While our meta-analysis results suggested ketamine treatment is effective in short term at immediate after and 1–3 months after treatments, there is no clear evidence regarding long-term effect of the ketamine treatment. Our review found two studies that conducted long-term follow-ups at 6 months after treatment. One of these studies was Correll’s retrospective study in which 33 patients were enrolled. This study showed 31% of the patients remained pain free at 6 months after inpatient ketamine infusion. The other study was an open-label trial by Kiefer et al. This trial enrolled 20 patients with CRPS who underwent subanesthetic low-dose ketamine infusion. It showed 16 patients had complete remission at 6 months. These studies clearly suggested that ketamine may offer long-term benefit up to 6 months. However, due to the low number of patients enrolled in these studies, it is not feasible to conduct a meta-analysis to prove its long-term effect.
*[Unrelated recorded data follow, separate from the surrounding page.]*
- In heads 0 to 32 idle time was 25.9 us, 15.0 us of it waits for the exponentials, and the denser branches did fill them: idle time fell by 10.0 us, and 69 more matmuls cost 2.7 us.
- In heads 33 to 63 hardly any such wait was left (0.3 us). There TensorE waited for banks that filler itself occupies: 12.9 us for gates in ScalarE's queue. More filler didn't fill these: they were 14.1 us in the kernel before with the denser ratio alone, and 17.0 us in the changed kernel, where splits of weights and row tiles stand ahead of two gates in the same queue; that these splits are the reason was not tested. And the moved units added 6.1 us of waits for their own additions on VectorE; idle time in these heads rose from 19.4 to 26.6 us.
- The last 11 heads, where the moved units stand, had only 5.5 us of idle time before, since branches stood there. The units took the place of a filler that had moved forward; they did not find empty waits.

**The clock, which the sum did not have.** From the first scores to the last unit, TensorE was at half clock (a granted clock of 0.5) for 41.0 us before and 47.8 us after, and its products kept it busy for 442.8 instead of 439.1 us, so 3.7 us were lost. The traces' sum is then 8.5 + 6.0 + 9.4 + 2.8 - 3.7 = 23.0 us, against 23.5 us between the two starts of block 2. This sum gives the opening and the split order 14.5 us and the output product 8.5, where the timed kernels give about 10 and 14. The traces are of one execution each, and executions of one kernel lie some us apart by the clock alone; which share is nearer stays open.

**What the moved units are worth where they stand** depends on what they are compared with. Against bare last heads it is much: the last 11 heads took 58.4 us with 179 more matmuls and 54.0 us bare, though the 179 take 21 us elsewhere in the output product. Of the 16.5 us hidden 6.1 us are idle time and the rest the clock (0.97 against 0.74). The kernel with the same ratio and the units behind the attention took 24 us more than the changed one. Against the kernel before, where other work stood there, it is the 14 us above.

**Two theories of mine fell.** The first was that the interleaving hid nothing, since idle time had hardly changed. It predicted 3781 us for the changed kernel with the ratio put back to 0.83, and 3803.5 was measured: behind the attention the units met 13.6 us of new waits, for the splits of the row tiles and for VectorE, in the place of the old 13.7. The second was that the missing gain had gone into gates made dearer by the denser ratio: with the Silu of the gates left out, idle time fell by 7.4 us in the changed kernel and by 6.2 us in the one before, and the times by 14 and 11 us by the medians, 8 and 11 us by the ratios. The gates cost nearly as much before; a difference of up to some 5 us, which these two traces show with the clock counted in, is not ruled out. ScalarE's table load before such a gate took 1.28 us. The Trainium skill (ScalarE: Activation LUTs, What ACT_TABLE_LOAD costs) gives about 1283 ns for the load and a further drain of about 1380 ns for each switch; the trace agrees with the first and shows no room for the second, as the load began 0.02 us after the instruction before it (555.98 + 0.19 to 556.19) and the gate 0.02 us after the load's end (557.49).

Adverse effects reported in these studies included anxiety, dysphoria, nightmares, hallucinations, insomnia, euphoria agitation, blurred vision, and sedation, which are all well-known common side effects of ketamine. It is worth noting that two studies reported elevation of liver enzymes. There is research to show that ketamine can induce hepatotoxicity by inducing mitochondrial impairment [22]. In Correll’s study, 4 of out of 33 patients were found to have elevated liver enzymes, all these patients’ enzyme levels returned to baseline within 20 days after discontinuation of ketamine [6••]. Goble’s study reported one case of elevated live enzymes in a group of five patients who underwent ketamine infusion for CRPS [7]. This patient’s liver enzyme level did not normalize for 2 months after ketamine infusion was stopped. In all our analyzed studies, 5 patients in a total of 258 patients developed hepatotoxicity. According to these data, the event rate of hepatotoxicity from ketamine infusion is 1.9%. However, it is possible some cases of liver dysfunction were not reported or missed in the studies, which can lead to underestimation of the event rate. Therefore, it is necessary to monitor liver enzymes prior to and during the ketamine treatment. If abnormal liver enzyme levels were detected, ketamine infusion should be promptly discontinued.

Conclusion

Patients with chronic pain secondary to CPRS who are refractory to conservative treatment modalities are left with few treatment options. Even with invasive interventions such as spinal cord stimulation and sympathetic blocks, there still remain a substantial number of patients who continue to suffer debilitating pain. Our study suggested that ketamine infusion can provide clinically effective pain relief in short term for less than 3 months. However, because of the high heterogeneity of the included trials and publication bias, additional prospective and standardized multicenter studies are needed to confirm this conclusion. In addition, more studies are needed to prove its long-term efficacy in the treatment of CRPS.